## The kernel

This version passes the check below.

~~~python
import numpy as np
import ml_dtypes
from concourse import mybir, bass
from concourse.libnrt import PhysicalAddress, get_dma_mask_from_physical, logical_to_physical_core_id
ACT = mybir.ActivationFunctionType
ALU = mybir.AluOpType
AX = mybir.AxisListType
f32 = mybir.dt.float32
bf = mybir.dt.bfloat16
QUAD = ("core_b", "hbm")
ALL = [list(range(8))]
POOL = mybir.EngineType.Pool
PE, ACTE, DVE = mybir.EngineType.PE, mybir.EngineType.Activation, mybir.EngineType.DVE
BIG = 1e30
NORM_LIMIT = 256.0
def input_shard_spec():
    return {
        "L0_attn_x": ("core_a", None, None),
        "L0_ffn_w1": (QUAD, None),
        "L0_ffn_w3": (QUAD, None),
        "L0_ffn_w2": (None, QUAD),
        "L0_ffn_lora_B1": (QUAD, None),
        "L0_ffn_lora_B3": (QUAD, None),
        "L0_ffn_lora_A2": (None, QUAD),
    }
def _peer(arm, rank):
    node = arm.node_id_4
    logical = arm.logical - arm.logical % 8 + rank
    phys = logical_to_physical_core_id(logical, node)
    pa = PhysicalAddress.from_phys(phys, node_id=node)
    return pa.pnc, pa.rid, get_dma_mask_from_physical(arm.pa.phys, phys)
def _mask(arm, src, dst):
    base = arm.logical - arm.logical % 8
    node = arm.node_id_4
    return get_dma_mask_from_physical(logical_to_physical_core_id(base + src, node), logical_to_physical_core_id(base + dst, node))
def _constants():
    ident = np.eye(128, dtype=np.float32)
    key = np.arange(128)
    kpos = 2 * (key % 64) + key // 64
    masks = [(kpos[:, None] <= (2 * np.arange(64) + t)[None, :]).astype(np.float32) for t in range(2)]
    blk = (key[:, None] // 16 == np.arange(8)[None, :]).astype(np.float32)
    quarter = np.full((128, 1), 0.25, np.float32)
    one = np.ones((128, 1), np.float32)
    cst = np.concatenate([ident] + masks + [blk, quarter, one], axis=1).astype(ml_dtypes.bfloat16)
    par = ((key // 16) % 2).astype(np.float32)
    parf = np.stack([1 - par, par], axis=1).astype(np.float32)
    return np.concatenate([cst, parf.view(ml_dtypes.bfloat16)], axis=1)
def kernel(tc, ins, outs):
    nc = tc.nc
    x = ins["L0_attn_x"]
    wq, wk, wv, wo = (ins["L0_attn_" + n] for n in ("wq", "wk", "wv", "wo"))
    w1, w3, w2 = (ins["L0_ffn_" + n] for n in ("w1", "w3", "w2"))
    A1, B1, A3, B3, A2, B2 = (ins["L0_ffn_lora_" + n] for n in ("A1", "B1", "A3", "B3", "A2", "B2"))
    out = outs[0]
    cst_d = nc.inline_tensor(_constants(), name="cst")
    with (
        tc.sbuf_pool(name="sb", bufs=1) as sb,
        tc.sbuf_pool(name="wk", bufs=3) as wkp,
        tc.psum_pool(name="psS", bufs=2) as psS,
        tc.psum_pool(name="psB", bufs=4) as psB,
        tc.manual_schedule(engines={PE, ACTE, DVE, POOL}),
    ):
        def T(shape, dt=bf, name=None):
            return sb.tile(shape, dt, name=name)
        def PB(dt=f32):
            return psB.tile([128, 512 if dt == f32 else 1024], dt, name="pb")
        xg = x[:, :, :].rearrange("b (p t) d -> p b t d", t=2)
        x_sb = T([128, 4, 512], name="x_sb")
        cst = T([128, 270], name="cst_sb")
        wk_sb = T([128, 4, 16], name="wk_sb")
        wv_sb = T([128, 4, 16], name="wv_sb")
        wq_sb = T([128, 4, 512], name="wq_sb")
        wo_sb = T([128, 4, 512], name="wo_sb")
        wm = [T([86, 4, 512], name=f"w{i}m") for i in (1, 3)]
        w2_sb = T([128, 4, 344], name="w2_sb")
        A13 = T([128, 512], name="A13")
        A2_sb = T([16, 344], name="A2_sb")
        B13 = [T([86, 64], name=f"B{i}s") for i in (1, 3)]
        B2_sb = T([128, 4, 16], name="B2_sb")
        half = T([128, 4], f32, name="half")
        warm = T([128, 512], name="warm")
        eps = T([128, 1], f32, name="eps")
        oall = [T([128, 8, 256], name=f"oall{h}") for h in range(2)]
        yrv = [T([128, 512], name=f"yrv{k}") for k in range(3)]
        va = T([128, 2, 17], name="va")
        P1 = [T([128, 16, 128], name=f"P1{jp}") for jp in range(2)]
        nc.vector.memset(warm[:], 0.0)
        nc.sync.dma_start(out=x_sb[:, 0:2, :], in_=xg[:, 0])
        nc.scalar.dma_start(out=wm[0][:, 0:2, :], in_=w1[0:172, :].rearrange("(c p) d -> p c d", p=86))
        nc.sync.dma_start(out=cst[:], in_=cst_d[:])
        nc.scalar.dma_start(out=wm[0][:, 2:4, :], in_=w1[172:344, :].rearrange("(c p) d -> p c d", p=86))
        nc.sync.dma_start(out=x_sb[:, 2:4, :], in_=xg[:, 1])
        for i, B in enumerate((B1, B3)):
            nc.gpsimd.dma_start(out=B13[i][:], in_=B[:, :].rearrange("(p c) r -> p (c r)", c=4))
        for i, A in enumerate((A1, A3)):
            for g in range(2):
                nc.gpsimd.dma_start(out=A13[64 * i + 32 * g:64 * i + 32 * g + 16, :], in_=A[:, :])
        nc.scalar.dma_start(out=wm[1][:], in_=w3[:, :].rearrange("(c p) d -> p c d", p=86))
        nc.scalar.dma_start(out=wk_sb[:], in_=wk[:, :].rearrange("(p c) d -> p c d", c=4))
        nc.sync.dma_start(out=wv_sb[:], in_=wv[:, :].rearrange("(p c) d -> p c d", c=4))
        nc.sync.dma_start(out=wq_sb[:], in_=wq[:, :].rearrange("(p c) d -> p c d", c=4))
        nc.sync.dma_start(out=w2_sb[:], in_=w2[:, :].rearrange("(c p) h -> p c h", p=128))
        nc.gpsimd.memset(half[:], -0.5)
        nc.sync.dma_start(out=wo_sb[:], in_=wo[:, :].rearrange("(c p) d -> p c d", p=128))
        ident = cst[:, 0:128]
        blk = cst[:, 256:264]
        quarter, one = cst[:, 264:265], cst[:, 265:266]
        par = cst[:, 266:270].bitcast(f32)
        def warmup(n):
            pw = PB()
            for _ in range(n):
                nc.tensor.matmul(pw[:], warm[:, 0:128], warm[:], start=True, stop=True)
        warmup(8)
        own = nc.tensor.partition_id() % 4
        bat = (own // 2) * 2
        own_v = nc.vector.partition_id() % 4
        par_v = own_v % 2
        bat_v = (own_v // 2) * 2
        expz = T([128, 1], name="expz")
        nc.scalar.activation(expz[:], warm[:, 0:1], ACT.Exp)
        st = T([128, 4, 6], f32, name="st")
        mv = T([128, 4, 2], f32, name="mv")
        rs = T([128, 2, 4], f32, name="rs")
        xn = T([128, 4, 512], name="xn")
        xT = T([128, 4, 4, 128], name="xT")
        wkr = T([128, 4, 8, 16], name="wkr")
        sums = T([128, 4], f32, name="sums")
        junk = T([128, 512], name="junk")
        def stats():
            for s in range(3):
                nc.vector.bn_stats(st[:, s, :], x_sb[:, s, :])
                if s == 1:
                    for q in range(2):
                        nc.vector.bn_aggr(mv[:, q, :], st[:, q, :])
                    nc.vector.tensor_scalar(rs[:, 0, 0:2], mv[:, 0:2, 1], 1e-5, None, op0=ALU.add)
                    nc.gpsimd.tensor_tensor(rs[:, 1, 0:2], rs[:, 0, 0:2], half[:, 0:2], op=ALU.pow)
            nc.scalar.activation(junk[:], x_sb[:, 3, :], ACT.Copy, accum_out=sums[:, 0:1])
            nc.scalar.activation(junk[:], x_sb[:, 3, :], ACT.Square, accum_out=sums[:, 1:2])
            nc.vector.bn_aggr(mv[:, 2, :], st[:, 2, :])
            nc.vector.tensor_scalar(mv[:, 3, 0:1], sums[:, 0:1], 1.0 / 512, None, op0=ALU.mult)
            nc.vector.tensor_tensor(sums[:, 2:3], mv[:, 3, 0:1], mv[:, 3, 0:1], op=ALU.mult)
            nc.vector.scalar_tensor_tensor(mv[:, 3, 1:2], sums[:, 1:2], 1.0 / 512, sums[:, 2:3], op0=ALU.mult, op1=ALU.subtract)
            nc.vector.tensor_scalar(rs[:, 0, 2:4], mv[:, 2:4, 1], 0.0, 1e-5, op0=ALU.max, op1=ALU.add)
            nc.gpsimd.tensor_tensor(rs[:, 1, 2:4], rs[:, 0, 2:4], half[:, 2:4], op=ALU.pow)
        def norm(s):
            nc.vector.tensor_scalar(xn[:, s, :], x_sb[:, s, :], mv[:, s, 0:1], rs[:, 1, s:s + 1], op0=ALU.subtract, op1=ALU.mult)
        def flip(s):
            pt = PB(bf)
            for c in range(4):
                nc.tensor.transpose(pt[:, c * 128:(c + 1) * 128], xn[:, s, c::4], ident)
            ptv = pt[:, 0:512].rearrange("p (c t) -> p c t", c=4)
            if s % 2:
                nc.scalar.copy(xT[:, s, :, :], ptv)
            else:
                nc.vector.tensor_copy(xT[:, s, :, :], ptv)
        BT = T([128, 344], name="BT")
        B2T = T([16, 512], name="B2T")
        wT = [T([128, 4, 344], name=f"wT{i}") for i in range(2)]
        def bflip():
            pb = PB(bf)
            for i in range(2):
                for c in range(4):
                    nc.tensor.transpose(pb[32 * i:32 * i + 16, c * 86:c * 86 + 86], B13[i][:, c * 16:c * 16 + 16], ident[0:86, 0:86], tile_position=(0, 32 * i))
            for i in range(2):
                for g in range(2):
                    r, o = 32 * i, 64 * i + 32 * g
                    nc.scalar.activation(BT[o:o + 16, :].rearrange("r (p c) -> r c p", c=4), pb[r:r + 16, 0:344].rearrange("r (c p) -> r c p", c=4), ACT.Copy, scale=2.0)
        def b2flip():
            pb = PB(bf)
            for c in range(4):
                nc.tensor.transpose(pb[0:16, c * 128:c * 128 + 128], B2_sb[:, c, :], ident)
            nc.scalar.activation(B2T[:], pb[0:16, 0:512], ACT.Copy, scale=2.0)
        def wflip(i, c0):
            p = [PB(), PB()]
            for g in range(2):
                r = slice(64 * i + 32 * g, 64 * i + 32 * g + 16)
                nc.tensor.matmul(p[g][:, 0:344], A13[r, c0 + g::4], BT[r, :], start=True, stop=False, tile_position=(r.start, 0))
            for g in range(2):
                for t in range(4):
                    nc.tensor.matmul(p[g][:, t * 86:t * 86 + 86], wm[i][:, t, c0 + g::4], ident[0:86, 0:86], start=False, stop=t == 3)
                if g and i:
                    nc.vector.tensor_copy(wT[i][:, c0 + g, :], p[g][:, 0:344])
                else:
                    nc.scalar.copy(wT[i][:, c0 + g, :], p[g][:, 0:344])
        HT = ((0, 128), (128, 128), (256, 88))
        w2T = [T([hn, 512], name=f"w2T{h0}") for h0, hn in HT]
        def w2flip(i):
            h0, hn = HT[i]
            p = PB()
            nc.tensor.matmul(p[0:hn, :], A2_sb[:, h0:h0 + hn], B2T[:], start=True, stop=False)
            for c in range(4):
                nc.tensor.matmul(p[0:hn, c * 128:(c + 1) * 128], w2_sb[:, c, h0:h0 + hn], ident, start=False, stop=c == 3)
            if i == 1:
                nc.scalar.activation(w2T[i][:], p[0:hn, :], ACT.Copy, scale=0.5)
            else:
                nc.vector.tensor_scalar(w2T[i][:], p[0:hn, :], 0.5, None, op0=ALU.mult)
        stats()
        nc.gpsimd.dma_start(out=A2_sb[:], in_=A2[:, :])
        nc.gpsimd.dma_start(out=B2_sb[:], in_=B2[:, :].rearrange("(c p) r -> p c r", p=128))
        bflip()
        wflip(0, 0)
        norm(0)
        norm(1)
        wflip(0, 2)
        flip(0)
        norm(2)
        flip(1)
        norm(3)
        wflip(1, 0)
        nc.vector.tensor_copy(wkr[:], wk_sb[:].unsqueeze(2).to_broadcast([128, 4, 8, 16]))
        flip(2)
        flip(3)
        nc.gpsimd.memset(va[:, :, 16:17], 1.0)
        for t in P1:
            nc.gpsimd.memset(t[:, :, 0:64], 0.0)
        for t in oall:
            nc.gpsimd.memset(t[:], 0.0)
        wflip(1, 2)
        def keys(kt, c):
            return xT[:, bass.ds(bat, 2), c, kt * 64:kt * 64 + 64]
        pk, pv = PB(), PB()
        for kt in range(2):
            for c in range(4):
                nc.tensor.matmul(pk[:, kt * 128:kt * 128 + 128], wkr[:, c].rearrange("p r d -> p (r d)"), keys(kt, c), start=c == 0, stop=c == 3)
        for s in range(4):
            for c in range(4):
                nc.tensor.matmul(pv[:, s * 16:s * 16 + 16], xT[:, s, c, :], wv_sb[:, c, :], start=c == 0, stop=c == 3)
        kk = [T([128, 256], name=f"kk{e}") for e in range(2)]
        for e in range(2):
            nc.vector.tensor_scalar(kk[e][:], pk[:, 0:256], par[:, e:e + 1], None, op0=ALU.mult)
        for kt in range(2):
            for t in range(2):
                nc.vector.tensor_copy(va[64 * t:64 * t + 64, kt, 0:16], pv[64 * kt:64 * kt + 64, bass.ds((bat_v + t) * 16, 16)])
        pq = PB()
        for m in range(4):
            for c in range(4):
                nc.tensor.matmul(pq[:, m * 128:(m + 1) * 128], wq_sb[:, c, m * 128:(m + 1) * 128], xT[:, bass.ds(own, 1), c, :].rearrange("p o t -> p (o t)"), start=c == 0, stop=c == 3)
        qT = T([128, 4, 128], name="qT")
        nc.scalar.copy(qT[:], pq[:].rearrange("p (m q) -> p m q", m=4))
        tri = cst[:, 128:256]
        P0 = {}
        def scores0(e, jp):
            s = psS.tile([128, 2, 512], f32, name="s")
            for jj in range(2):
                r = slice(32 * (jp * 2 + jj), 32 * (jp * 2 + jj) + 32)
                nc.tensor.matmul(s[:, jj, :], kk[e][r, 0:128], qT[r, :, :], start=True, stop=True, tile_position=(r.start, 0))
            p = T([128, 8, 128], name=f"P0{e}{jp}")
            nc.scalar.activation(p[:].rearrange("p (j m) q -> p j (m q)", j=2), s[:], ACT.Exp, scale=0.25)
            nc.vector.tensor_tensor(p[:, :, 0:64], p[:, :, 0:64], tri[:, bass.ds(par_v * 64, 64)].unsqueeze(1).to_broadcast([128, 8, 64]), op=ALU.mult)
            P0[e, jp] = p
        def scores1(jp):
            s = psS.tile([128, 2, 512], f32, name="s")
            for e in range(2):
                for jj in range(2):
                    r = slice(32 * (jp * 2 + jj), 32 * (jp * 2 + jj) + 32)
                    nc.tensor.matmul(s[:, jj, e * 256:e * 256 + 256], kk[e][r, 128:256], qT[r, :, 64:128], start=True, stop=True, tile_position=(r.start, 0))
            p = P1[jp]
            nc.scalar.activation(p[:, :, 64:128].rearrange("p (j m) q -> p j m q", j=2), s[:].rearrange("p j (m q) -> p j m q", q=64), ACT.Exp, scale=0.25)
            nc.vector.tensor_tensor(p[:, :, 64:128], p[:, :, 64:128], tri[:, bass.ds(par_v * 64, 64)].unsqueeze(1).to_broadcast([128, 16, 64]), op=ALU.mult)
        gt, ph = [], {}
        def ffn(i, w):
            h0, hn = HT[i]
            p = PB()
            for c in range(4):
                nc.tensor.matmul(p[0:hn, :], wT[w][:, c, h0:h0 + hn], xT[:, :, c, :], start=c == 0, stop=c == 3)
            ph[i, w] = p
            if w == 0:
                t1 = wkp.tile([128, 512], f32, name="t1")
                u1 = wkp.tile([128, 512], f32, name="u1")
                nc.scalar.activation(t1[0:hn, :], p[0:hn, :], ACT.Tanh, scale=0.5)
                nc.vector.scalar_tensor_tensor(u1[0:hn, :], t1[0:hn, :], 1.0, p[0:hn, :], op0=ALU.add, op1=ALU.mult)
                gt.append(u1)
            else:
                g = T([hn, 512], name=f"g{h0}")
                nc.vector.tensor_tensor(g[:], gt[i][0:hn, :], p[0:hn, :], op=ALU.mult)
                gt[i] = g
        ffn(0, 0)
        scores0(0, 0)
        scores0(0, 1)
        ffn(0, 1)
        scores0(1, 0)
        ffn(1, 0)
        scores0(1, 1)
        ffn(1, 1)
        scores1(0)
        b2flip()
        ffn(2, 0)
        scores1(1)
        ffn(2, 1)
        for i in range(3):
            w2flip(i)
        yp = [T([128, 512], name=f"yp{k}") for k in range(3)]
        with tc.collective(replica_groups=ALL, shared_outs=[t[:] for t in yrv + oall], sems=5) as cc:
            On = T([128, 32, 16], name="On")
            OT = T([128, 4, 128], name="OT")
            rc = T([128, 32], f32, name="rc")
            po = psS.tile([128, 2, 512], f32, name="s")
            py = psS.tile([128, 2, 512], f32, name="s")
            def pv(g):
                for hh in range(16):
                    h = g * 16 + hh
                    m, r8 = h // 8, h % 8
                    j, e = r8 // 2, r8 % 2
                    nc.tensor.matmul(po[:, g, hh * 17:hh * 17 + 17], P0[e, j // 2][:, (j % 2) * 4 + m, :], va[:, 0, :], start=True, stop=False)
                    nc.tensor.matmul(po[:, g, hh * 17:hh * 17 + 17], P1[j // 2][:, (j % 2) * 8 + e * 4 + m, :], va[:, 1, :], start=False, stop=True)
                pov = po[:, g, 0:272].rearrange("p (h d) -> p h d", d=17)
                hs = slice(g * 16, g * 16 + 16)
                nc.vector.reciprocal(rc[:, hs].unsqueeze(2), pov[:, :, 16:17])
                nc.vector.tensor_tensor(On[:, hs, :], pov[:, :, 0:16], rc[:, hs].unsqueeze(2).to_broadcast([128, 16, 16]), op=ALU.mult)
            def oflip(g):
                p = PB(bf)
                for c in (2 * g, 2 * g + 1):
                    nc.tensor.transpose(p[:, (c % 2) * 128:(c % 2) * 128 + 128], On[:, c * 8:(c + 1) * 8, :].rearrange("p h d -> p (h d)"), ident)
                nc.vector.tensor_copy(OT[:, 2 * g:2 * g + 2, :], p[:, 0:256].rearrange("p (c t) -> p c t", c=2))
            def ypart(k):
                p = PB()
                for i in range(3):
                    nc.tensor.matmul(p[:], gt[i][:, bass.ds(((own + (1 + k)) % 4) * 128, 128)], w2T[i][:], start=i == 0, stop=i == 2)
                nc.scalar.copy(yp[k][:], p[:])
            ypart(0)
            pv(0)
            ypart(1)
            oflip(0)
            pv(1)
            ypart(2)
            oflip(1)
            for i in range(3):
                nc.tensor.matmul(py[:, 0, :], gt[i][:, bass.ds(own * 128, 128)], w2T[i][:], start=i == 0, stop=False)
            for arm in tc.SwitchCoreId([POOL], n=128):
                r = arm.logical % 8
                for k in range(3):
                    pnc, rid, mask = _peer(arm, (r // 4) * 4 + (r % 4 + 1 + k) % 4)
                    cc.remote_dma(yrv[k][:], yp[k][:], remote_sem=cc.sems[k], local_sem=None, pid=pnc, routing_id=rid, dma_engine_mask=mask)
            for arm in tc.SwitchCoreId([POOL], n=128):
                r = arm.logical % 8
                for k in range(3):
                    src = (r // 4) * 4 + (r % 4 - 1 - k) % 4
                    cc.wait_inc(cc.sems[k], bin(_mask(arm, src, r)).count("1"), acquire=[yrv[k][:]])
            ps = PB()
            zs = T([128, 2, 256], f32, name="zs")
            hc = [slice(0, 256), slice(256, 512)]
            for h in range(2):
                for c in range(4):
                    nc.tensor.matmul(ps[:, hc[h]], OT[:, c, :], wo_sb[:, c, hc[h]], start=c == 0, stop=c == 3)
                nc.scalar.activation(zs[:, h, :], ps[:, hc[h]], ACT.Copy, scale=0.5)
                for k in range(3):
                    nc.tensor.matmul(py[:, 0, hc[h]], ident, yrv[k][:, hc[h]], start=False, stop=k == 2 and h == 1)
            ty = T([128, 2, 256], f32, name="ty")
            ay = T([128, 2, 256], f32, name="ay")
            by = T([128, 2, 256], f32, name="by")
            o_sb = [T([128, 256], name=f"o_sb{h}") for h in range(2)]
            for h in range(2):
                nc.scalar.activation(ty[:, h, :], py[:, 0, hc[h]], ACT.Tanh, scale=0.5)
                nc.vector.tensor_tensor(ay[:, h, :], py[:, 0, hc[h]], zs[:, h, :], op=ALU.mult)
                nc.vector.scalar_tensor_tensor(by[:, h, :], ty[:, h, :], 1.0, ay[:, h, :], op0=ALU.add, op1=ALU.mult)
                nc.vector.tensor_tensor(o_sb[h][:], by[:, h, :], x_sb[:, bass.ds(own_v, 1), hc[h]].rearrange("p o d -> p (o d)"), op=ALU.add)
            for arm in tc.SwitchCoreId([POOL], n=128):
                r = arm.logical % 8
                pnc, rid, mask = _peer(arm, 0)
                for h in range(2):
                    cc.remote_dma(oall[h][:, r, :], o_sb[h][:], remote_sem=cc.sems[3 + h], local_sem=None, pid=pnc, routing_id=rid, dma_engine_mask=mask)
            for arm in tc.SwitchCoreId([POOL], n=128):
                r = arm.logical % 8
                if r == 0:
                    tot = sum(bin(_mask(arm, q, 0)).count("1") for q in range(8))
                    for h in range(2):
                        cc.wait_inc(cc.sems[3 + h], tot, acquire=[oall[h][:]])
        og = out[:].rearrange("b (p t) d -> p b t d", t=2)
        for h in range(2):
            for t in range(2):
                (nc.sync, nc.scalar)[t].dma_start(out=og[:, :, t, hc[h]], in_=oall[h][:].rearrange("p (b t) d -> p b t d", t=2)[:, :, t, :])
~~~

# # # # # # #

[WHAT THE TASK ASKS]
Each line above that contains the word "concatenate" should be returned.

[ANSWER TO THE PROBLEM]
    cst = np.concatenate([ident] + masks + [blk, quarter, one], axis=1).astype(ml_dtypes.bfloat16)
    return np.concatenate([cst, parf.view(ml_dtypes.bfloat16)], axis=1)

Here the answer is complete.